The problem of subgraph counting asks for the number of occurrences of a pattern graph $H$ as a subgraph of a host graph $G$ and is known to be computationally challenging: it is $\#W[1]$-hard even when $H$ is restricted to simple structures such as cliques or paths. Curticapean and Marx (FOCS'14) show that if the graph $H$ has vertex cover number $τ$, subgraph counting has time complexity $O(|H|^{2^{O(τ)}} |G|^{τ+ O(1)})$. This raises the question of whether this upper bound can be improved for input graphs $G$ from a restricted family of graphs. Earlier work by Eppstein~(IPL'94) shows that this is indeed possible, by proving that when $G$ is a $d$-degenerate graph and $H$ is a biclique of arbitrary size, subgraph counting has time complexity $O(d 3^{d/3} |G|)$. We show that if the input is restricted to $d$-degenerate graphs, the upper bound of Curticapean and Marx can be improved for a family of graphs $H$ that includes all bicliques and satisfies a property we call $(c,d)$-locatable. Importantly, our algorithm's running time only has a polynomial dependence on the size of~$H$. A key feature of $(c,d)$-locatable graphs $H$ is that they admit a vertex cover of size at most $cd$. We further characterize $(1,d)$-locatable graphs, for which our algorithms achieve a linear running time dependence on $|G|$, and we establish a lower bound showing that counting graphs which are barely not $(1,d)$-locatable is already $\#\text{W}[1]$-hard. We note that the restriction to $d$-degenerate graphs has been a fruitful line of research leading to two very general results (FOCS'21, SODA'25) and this creates the impression that we largely understand the complexity of counting substructures in degenerate graphs. However, all aforementioned results have an exponential dependency on the size of the pattern graph $H$.

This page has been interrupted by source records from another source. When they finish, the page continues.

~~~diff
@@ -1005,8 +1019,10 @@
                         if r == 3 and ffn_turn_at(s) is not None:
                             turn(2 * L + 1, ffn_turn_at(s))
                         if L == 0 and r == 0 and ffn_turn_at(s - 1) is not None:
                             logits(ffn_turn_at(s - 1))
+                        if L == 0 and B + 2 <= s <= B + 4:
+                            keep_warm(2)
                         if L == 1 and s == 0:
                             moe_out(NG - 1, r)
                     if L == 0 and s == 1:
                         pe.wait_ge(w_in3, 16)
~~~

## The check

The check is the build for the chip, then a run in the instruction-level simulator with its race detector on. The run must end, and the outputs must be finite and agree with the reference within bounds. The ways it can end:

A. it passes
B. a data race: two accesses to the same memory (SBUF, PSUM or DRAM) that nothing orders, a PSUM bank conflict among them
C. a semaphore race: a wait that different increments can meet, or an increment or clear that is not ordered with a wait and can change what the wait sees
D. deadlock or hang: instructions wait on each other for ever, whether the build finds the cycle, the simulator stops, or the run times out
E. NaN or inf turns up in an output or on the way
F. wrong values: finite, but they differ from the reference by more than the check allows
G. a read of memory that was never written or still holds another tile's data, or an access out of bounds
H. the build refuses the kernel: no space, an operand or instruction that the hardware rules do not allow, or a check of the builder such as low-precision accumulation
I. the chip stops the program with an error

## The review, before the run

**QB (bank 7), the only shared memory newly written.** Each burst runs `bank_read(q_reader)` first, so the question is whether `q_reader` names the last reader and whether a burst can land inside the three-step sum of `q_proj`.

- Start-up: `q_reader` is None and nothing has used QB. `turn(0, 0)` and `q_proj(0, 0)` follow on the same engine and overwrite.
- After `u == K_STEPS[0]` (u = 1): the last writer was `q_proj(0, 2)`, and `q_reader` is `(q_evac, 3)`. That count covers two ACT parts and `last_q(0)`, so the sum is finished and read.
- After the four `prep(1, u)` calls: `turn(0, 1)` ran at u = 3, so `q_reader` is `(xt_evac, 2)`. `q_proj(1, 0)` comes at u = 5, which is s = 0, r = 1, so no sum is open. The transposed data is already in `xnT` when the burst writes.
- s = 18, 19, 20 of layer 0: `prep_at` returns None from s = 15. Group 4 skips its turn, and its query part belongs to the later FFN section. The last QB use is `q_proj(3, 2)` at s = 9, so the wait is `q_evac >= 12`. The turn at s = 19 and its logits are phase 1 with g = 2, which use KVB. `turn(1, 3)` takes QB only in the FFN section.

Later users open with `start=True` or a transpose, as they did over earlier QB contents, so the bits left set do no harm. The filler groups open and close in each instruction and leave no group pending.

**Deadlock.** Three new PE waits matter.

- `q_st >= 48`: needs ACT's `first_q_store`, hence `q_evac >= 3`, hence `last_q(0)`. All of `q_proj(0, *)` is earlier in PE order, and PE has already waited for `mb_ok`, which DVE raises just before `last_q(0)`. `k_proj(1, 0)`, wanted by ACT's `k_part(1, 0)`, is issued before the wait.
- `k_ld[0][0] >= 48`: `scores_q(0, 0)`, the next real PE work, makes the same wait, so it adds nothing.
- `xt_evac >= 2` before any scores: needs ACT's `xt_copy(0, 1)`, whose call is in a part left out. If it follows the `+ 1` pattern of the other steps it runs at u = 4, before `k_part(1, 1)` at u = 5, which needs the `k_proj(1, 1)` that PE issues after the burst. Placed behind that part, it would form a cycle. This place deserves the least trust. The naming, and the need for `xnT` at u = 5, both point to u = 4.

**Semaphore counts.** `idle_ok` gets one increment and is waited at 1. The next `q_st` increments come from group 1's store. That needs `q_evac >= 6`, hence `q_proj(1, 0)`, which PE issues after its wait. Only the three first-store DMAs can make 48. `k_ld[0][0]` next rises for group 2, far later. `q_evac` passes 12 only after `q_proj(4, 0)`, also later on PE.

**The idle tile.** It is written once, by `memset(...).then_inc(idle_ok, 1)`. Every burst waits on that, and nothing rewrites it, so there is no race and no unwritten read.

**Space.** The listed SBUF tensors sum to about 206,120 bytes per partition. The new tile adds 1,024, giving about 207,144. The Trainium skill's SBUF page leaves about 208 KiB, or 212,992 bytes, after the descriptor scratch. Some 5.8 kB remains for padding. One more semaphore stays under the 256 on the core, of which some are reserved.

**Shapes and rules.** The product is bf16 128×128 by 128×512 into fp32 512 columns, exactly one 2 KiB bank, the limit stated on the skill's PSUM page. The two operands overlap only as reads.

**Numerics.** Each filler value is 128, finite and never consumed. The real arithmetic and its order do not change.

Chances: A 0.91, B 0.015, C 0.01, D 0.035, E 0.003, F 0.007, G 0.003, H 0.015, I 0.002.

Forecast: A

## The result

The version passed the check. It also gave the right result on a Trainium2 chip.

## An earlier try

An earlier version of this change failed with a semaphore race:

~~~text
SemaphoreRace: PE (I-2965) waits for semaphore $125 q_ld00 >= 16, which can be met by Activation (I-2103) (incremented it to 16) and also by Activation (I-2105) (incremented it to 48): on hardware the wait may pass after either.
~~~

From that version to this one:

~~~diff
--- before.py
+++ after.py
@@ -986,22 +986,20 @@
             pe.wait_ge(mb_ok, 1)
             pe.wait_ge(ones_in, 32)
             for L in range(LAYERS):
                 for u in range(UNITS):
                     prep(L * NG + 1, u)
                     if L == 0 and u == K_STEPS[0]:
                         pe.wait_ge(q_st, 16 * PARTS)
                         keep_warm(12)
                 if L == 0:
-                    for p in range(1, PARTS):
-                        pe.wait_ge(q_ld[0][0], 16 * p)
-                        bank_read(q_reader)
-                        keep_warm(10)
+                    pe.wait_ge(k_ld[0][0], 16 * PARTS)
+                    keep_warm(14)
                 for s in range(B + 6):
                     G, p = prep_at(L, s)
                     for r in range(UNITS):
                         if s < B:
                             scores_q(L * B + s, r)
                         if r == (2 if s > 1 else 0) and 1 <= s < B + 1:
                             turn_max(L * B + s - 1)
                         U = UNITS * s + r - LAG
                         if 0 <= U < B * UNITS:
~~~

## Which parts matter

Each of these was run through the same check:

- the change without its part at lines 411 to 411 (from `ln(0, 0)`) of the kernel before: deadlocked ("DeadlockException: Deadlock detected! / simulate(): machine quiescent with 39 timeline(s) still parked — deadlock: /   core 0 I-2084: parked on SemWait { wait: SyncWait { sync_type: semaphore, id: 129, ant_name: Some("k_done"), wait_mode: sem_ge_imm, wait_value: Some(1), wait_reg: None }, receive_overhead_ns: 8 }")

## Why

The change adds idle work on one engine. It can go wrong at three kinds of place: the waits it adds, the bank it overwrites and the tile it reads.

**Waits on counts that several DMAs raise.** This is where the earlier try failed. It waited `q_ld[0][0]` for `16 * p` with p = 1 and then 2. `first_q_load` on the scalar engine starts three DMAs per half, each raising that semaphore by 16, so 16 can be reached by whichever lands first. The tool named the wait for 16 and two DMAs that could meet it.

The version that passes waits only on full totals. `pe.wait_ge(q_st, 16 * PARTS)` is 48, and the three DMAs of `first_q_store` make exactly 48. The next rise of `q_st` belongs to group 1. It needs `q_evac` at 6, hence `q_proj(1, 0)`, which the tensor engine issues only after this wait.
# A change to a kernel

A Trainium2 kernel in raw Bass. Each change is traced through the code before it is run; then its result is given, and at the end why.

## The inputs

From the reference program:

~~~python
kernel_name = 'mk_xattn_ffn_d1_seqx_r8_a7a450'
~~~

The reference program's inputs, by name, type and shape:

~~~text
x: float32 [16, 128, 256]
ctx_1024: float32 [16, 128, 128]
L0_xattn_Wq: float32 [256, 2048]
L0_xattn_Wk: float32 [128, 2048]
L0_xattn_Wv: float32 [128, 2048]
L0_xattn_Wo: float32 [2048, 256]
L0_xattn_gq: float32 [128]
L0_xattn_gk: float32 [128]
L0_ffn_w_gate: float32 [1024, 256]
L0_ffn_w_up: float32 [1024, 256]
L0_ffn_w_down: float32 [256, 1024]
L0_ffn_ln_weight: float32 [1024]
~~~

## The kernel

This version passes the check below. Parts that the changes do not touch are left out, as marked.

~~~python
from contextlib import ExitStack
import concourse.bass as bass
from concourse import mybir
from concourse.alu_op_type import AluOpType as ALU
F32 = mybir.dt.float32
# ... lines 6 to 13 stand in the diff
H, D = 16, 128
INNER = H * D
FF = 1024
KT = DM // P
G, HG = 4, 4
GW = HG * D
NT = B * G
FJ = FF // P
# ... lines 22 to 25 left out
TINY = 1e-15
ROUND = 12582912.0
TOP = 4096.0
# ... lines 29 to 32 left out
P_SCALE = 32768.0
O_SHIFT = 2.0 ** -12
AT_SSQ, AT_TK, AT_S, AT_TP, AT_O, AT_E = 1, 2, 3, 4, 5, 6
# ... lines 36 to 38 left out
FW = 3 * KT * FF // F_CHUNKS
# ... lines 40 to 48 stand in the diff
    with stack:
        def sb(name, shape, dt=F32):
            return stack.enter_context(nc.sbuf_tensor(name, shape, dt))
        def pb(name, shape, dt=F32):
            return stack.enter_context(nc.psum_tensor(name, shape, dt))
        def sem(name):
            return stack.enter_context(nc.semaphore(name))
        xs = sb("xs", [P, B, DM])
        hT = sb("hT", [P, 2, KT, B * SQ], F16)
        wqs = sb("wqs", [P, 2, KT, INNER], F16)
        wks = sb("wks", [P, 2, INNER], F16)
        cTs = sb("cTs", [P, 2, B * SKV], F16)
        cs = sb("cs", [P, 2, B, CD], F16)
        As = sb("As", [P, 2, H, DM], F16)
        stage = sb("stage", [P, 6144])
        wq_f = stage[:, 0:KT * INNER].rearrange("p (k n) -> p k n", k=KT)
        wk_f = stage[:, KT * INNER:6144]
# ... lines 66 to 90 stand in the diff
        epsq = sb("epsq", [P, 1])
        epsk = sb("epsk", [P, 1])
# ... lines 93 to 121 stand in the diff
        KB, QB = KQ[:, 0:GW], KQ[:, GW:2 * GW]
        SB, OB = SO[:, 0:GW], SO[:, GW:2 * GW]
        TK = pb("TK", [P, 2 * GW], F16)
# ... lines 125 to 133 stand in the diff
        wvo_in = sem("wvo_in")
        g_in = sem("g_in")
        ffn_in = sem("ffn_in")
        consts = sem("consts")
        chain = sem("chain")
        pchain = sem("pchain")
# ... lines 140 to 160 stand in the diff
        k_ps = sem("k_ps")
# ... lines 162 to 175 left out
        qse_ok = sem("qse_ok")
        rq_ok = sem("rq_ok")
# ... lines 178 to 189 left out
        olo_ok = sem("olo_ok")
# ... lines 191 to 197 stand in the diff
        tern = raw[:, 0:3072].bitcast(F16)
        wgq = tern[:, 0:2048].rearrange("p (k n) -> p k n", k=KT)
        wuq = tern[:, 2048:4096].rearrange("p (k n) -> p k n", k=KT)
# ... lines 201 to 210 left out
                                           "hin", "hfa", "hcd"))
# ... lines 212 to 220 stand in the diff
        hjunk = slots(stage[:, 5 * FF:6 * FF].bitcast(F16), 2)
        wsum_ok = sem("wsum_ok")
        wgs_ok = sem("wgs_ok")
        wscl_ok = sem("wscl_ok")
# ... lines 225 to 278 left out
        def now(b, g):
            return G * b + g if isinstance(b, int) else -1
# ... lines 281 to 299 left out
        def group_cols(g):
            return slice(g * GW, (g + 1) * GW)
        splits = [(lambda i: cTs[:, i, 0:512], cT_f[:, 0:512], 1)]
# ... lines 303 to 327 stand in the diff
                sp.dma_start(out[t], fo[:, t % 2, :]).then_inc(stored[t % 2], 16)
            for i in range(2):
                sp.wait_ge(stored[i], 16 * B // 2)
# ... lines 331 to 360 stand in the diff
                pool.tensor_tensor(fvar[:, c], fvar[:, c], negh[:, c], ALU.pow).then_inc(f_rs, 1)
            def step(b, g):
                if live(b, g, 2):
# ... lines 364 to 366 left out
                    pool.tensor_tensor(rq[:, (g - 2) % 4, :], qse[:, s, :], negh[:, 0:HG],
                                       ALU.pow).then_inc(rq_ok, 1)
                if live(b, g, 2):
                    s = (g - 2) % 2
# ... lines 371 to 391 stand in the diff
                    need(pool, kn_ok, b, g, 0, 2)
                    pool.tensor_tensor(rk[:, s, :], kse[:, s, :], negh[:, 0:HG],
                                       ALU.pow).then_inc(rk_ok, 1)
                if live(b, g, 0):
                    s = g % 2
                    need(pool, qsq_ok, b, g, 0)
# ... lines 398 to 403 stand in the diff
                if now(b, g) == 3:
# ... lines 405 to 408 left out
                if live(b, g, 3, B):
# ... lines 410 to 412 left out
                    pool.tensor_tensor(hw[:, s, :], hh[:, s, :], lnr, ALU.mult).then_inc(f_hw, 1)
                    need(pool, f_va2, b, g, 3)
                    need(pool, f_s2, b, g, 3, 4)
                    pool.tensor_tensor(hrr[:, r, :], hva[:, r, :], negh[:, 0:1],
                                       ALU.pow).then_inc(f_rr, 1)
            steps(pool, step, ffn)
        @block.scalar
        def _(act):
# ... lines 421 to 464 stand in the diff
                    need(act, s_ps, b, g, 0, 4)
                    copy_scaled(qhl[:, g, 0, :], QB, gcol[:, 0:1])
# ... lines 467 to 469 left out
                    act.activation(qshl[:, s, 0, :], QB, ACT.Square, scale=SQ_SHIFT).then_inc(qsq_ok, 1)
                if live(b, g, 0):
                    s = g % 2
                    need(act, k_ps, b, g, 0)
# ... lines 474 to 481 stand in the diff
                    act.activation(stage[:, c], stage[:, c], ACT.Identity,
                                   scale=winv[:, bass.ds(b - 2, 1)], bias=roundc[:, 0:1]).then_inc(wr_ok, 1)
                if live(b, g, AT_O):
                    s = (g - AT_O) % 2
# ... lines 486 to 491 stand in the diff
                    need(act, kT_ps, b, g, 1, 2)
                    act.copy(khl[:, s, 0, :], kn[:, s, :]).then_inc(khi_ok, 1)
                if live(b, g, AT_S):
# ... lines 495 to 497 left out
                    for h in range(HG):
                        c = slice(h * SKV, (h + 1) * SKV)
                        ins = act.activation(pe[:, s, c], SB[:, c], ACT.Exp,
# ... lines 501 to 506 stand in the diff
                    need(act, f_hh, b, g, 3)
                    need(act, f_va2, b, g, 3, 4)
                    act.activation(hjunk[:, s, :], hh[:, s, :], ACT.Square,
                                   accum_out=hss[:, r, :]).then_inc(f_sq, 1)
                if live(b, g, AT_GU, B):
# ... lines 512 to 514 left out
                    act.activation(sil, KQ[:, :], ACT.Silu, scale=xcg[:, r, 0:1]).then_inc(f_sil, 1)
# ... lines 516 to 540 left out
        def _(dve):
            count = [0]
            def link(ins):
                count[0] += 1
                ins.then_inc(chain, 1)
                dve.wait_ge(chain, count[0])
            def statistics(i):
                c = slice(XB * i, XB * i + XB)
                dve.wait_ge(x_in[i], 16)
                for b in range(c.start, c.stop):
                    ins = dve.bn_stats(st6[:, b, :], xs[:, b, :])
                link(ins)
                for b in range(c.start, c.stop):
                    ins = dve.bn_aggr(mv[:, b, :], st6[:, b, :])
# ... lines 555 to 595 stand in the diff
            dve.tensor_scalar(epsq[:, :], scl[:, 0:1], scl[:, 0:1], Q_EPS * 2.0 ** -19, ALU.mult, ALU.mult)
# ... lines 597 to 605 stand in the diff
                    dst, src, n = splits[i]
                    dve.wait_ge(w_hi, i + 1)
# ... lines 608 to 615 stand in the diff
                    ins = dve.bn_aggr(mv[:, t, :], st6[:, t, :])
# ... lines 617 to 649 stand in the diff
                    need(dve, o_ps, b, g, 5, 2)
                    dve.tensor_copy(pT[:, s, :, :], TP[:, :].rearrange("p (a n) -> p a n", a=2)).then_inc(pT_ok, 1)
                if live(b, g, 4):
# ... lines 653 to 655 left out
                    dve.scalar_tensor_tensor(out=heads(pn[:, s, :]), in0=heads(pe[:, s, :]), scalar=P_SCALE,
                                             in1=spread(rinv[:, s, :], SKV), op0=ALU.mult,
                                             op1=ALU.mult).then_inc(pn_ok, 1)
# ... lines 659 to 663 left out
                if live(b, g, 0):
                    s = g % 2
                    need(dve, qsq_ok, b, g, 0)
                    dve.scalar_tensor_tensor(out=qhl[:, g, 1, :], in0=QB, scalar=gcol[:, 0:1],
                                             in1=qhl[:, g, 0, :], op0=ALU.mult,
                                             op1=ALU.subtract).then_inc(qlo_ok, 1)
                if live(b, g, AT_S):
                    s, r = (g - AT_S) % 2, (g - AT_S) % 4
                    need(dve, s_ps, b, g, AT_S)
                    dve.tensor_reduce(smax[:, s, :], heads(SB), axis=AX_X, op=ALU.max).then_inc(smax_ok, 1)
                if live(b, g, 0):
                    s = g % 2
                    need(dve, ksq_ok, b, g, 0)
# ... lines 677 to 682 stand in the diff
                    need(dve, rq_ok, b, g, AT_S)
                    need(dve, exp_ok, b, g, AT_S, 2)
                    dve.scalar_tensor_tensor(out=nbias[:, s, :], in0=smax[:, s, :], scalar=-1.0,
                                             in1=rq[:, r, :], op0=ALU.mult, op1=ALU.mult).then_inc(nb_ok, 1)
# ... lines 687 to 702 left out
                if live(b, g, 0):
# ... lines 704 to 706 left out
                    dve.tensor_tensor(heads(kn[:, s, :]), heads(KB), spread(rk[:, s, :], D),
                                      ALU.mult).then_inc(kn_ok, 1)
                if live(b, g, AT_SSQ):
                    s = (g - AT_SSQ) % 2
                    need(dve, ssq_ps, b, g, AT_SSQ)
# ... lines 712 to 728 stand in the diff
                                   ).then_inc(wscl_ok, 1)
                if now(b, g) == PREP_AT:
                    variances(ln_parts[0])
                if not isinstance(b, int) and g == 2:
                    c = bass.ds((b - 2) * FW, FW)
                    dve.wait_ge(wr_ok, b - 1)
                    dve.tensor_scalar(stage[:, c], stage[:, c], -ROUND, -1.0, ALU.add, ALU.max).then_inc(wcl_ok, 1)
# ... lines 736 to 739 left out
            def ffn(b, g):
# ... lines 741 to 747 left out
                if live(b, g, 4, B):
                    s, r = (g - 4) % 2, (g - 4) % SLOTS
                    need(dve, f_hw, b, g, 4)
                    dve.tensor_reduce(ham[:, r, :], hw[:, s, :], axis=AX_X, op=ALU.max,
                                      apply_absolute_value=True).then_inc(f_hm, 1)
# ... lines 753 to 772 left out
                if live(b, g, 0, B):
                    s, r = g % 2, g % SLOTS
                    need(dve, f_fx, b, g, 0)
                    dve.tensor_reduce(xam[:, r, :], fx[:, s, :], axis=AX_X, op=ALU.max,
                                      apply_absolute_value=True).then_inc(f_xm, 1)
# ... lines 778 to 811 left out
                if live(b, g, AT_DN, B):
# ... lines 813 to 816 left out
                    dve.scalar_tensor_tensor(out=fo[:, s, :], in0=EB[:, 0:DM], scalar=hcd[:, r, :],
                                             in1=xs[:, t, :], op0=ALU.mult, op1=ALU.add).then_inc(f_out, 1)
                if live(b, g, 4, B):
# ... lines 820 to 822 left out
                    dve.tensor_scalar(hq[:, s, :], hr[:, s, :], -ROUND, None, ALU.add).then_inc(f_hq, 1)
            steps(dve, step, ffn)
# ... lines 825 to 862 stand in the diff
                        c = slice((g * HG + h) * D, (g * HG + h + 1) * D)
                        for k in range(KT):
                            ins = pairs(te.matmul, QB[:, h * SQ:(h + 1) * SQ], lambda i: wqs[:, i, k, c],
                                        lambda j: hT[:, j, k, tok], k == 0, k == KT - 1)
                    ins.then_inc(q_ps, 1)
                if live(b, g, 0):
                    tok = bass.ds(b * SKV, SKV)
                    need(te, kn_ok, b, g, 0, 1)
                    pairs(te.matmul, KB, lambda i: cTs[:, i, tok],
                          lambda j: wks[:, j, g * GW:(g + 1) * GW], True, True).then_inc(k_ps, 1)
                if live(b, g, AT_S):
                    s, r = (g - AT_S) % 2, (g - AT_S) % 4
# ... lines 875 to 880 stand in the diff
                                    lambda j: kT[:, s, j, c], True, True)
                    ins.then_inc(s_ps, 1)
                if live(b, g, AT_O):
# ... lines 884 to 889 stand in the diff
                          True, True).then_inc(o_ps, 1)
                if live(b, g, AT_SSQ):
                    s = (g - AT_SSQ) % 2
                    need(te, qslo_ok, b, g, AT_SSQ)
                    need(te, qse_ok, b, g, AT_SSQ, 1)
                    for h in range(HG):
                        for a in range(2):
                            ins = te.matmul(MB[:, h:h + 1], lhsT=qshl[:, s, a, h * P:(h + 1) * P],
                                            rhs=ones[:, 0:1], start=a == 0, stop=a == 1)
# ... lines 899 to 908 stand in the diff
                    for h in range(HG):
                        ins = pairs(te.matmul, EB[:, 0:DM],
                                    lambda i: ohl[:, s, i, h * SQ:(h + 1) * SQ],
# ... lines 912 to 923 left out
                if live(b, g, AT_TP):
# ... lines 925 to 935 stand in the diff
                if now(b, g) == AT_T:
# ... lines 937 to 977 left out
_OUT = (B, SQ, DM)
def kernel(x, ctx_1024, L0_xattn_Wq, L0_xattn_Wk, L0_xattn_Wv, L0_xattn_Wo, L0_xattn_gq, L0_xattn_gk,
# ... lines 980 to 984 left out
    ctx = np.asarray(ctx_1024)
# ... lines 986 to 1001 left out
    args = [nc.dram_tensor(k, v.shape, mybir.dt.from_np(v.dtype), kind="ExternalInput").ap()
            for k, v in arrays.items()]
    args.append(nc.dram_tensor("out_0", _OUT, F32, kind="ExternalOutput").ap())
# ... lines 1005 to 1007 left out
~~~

翻译：子图计数问题要求计算模式图$H$在宿主图$G$中作为子图出现的次数，已知该问题在计算上具有挑战性：即使将$H$限制为简单结构（如团或路径），该问题也是$\#W[1]$-难的。Curticapean和Marx（FOCS'14）证明，若图$H$的顶点覆盖数为$τ$，则子图计数的时间复杂度为$O(|H|^{2^{O(τ)}} |G|^{τ+ O(1)})$。这引发了一个问题：对于来自受限图族的输入图$G$，该上界是否可改进。Eppstein（IPL'94）的早期工作表明这确实是可能的，其证明了当$G$是$d$-退化图且$H$是任意大小的二分团时，子图计数的时间复杂度为$O(d 3^{d/3} |G|)$。我们证明，若输入限制为$d$-退化图，则对于一类包含所有二分团且满足我们称为$(c,d)$-可定位性质的图$H$，Curticapean和Marx的上界可被改进。重要的是，我们算法的运行时间仅对$H$的大小具有多项式依赖。$(c,d)$-可定位图$H$的一个关键特征是它们允许大小至多为$cd$的顶点覆盖。我们进一步刻画了$(1,d)$-可定位图，对此类图我们的算法实现了对$|G|$的线性运行时间依赖，并建立了一个下界，表明对几乎不满足$(1,d)$-可定位的图进行计数已是$\#\text{W}[1]$-难的。我们注意到，对$d$-退化图的限制已成为一条富有成果的研究路线，并催生了两项非常一般性的结果（FOCS'21, SODA'25），这给人留下我们已基本理解退化图中子结构计数复杂度的印象。然而，所有上述结果均对模式图$H$的大小具有指数依赖。